(618b) Drug Delivery From Neural Prostheses Using Polymer Composites | AIChE

(618b) Drug Delivery From Neural Prostheses Using Polymer Composites

Authors 

Han, N. - Presenter, The Ohio State University
Wang, F. - Presenter, EIC Laboratories
Owens, M. - Presenter, Ohio State University
Rizzo, J. F. - Presenter, Boston VA Hospital/ Harvard Medical School
Cogan, S. - Presenter, EIC Laboratories

Neural prostheses restore lost function to patients with catastrophic nerve damage, congenital conditions, and degenerative neural disease. Existing devices have been very successful in the clinic, but development of advanced prostheses with large numbers of densely packed small electrodes has been hampered by biocompatibility limitations. Foremost among these appears to be the formation of a dense fibrotic scar surrounding the implant site. It is believed that this scar results in part from surgical trauma, but also from inherent chemical and mechanical material incompatibilities with the brain and nervous system. Our research is focused on applying concepts from tissue engineering to improve compatibility at this interface, minimizing scar formation, and hopefully improving the interface between devices and target tissue. It is anticipated that these effects will reduce electrical requirements for device operation permitting the use of small, densely packed electrode arrays that will enhance device resolution.

Our initial efforts in this area focused on the development of poly (ethylene glycol)-poly (lactic acid) (PEGPLA) polymer hydrogels to promote long-term release of neurotrophins to the retina. Neurotrophins (e.g., brain-derived neurotrophic factor) have been shown to enhance neuron survival and to promote extension of neuron processes. Additionally, PEG has been shown to greatly enhance the biocompatibility of implanted devices by resisting protein adsorption. We found that PEGPLA hydrogels can release neurotrophin for up to three weeks, and promote neurite extension in PC12 cell and retinal explant tissue culture models.
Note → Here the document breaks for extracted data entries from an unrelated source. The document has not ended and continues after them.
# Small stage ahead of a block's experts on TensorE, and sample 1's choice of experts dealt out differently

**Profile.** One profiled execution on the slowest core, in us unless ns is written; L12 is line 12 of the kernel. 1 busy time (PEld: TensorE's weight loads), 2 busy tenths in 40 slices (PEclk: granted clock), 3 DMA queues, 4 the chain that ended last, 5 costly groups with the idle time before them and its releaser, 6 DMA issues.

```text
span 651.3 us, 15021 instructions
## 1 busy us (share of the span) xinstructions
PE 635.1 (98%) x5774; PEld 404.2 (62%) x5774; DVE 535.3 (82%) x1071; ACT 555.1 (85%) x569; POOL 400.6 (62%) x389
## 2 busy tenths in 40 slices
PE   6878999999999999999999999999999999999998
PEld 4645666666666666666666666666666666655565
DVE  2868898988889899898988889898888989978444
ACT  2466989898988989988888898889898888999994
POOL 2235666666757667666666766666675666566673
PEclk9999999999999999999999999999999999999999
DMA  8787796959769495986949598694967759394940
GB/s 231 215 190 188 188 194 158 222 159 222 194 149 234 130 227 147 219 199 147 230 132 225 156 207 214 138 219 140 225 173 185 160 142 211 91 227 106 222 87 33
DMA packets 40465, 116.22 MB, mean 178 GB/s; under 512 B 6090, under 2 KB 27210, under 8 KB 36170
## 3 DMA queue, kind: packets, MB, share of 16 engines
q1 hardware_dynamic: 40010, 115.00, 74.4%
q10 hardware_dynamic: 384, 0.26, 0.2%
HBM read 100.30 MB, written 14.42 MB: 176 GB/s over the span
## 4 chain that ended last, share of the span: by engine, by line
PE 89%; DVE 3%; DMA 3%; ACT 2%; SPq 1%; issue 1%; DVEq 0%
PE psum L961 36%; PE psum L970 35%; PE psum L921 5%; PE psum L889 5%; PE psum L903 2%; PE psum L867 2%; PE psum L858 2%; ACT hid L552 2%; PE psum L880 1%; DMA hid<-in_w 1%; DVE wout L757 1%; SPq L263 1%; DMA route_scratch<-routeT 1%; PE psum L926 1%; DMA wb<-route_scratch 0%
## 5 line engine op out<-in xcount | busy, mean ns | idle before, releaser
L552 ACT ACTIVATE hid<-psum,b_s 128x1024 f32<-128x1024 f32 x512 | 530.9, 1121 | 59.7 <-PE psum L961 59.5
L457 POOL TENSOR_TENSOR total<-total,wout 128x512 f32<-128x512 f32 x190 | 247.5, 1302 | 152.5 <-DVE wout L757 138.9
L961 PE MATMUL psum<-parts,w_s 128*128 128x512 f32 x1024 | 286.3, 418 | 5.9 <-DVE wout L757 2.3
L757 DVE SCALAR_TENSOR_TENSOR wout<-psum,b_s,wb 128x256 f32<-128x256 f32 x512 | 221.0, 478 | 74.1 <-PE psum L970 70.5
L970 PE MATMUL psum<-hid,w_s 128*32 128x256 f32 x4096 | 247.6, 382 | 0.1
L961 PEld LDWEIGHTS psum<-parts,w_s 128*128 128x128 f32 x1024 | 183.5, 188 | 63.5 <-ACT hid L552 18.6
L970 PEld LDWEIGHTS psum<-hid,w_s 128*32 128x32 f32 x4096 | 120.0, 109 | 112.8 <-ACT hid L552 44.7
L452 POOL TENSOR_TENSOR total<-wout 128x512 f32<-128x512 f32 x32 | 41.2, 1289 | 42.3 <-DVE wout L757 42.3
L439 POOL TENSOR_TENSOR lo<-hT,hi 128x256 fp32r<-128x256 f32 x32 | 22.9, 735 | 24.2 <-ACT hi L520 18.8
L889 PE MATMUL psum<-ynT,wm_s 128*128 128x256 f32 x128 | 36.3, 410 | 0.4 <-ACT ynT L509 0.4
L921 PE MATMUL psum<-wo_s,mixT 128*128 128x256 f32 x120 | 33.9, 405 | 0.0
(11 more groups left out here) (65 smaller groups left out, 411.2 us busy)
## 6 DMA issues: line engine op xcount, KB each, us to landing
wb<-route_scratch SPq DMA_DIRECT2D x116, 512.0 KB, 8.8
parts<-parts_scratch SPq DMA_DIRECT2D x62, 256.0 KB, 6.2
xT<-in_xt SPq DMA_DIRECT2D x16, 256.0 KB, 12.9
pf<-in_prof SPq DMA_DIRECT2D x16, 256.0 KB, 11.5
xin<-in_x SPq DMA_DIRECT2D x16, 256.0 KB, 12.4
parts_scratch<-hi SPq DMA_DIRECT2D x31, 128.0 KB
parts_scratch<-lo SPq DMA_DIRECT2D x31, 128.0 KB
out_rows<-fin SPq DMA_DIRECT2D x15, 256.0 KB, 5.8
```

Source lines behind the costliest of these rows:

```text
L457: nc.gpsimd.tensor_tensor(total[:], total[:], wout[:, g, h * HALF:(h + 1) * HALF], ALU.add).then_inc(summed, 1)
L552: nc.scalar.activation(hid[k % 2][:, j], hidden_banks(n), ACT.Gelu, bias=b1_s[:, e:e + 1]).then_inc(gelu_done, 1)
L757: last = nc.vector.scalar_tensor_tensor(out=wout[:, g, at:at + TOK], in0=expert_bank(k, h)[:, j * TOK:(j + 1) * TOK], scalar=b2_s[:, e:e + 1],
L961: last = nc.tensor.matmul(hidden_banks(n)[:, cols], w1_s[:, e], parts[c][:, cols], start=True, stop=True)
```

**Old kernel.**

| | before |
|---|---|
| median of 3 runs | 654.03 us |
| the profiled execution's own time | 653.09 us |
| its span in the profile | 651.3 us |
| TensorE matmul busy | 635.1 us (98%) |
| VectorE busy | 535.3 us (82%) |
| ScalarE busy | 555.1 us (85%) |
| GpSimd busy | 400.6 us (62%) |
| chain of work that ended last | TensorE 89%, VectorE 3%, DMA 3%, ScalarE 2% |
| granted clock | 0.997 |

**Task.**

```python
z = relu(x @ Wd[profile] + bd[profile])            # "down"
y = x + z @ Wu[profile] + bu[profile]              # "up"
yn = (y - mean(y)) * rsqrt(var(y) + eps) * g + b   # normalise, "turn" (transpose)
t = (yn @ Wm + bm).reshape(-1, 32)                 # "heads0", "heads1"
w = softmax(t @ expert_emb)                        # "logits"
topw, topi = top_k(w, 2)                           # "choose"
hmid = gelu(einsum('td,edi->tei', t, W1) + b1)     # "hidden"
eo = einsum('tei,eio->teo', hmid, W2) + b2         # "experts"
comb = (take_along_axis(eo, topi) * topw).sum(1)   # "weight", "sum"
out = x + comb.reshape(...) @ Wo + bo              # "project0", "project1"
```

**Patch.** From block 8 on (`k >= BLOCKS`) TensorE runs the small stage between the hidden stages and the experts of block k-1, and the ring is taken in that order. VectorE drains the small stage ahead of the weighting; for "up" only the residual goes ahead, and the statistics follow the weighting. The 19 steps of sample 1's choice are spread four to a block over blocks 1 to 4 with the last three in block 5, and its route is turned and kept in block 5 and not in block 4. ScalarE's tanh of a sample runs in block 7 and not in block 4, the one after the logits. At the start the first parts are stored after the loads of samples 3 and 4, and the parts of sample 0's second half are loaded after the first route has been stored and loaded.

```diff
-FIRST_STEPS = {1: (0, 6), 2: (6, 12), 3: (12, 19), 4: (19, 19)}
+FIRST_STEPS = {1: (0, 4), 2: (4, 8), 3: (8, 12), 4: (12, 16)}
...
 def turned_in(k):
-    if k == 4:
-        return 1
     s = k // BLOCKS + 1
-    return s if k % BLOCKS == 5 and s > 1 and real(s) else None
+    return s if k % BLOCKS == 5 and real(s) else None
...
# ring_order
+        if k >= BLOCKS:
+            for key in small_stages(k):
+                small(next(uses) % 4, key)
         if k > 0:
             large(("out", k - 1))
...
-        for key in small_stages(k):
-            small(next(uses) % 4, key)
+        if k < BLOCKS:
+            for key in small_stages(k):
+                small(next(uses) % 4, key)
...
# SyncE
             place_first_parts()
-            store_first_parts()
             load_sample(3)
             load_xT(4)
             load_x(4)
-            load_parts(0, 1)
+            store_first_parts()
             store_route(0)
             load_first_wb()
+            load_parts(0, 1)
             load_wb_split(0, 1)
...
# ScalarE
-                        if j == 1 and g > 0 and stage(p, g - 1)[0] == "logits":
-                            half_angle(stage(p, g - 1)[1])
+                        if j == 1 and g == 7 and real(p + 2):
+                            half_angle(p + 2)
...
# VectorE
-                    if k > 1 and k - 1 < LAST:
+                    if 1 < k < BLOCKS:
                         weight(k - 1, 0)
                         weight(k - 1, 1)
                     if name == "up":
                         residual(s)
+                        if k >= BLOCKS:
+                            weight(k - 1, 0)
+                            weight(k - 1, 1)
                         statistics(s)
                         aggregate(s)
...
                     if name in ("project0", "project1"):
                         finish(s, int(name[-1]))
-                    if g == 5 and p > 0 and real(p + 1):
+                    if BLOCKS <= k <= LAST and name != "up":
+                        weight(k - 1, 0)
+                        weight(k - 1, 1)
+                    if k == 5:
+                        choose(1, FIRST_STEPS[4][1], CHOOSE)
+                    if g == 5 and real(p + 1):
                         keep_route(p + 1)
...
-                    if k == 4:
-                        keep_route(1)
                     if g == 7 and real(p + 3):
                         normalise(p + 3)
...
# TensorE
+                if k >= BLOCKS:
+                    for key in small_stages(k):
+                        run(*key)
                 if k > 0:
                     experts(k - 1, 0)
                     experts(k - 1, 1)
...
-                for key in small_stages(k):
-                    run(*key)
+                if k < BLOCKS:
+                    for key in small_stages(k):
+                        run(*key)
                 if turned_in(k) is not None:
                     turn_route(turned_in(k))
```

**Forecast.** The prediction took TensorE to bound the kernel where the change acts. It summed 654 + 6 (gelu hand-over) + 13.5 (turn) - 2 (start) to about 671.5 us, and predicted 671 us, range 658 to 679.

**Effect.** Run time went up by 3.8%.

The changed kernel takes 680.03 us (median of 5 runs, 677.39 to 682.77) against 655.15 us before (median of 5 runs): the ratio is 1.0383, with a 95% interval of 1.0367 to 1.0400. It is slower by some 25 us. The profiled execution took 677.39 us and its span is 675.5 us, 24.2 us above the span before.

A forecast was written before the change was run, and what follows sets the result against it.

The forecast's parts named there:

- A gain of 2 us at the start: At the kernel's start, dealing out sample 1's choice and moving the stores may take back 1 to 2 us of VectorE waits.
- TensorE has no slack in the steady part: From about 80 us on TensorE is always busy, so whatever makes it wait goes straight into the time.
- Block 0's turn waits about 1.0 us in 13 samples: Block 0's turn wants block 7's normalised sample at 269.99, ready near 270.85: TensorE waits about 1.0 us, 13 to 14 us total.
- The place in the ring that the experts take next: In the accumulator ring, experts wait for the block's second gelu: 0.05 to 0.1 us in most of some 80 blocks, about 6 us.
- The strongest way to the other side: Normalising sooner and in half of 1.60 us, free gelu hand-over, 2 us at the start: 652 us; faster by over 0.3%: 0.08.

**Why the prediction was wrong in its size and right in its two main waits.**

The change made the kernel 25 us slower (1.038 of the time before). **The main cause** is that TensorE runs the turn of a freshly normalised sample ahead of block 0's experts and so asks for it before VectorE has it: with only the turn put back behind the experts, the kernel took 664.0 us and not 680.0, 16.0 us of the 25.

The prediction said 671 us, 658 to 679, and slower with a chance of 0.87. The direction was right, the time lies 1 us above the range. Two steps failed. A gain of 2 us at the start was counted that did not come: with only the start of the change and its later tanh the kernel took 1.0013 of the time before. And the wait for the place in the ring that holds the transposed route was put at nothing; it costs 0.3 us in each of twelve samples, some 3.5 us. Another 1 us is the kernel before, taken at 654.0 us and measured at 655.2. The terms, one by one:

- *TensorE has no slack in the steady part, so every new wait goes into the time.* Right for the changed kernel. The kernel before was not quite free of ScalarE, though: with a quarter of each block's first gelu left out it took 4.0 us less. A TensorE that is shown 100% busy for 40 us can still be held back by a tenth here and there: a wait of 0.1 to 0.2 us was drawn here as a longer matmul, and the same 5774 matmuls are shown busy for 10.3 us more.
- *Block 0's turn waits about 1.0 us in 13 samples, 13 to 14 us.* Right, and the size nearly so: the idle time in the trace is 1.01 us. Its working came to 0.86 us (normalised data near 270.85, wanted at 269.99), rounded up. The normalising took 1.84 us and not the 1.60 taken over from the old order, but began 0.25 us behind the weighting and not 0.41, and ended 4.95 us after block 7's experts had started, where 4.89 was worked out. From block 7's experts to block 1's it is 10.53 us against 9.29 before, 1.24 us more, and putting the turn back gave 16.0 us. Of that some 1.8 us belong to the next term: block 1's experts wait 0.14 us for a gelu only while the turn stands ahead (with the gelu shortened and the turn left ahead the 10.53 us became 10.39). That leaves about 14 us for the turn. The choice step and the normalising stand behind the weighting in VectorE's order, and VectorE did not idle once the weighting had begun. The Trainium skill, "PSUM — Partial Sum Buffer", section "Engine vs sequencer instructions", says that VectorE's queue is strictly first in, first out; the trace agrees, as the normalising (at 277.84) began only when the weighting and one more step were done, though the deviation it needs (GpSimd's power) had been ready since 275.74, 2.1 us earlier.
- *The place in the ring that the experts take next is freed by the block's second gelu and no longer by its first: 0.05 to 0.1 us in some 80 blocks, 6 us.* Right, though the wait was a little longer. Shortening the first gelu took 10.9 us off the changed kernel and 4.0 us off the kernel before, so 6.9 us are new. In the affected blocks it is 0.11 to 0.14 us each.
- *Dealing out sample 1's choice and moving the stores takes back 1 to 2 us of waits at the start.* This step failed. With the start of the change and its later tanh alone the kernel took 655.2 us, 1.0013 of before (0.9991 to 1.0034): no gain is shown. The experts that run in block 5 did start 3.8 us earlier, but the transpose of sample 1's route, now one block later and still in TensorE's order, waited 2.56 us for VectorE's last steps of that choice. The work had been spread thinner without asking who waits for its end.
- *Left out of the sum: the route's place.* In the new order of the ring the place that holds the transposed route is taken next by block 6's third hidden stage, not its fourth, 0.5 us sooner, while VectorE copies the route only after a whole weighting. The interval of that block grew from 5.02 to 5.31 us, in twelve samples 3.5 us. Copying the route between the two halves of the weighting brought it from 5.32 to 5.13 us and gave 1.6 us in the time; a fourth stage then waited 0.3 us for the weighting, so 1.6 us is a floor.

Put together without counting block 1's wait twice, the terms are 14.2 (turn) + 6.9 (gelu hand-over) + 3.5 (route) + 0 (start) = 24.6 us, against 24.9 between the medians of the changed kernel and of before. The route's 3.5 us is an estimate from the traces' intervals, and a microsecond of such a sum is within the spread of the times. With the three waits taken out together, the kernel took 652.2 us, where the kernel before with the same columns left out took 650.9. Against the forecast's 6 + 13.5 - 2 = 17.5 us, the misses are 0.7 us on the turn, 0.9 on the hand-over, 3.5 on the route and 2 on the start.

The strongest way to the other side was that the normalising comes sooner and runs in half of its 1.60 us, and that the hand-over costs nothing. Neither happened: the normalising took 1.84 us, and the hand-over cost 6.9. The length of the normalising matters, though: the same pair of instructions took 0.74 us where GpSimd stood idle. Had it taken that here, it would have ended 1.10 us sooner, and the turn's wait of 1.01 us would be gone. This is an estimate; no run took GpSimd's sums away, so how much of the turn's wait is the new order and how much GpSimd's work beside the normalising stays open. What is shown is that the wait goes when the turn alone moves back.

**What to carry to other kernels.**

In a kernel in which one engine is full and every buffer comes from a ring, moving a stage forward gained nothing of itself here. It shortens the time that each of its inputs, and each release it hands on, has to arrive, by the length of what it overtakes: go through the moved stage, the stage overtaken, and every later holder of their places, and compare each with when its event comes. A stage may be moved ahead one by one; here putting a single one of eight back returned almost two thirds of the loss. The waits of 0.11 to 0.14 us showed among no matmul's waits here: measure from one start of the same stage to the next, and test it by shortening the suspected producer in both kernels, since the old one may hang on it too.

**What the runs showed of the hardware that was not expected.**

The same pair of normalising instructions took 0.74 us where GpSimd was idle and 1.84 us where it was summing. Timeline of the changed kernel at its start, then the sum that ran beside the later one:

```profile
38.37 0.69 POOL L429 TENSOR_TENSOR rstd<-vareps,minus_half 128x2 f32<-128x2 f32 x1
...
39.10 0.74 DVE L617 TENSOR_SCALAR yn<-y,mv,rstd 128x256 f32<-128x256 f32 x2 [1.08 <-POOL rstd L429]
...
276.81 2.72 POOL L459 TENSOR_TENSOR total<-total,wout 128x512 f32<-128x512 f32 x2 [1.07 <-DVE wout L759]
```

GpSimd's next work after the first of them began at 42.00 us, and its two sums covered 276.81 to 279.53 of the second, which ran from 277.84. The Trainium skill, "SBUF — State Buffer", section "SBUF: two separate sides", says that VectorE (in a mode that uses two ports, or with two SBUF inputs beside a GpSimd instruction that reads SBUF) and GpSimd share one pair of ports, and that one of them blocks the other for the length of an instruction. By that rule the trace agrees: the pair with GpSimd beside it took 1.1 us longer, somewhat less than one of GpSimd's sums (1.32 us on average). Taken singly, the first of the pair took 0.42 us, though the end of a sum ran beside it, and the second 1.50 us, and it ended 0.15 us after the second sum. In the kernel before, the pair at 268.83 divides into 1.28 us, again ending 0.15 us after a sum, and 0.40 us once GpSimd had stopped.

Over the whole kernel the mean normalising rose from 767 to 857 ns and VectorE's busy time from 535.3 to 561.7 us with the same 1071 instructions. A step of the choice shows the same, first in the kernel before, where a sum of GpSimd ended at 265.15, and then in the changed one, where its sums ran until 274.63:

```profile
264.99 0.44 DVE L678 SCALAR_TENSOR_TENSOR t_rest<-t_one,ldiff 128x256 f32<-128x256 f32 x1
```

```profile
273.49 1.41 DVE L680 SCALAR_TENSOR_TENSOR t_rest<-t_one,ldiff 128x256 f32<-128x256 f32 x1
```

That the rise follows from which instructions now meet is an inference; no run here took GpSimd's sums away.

Because anticipated duration of the immune response is ~ 6-8 weeks, additional research efforts have focused on extending the release time of PEGPLA polymers by forming composites with other materials. We have investigated two composite systems. The first consists of biodegradable PEGPLA polymers complexed with PEG-diacrylates (PEGDA) to form PEGPLA-PEGDA hydrogels. It was anticipated that using PEGDAs of lower molecular weight than that of PEGPLA would shrink pore size therefore slowing release rate. In actuality, release rates were accelerated and overall release diminished by the addition of PEGDA, possibly because of the reduced degradability of the polymer which limits degradational release.

The second composite system that we investigated consisted of poly (lactic-co-glycolic acid) (PLGA) microspheres embedded in PEGPLA hydrogels. PLGA-PEGPLA composites have been investigated for similar applications previously by Langer's group (Burdick et al, Biomaterials, 27, 2006, 452) and exhibited release rates of 6-8 weeks, our target range. We have created similar composites and characterized their drug release and compatibility in cell culture.

Composite systems such as those described here provide methods to tune drug release and duration to particular applications. We anticipate that the application of these systems to neural prostheses will greatly improve their biocompatibility and function, permitting development of the next generation of devices.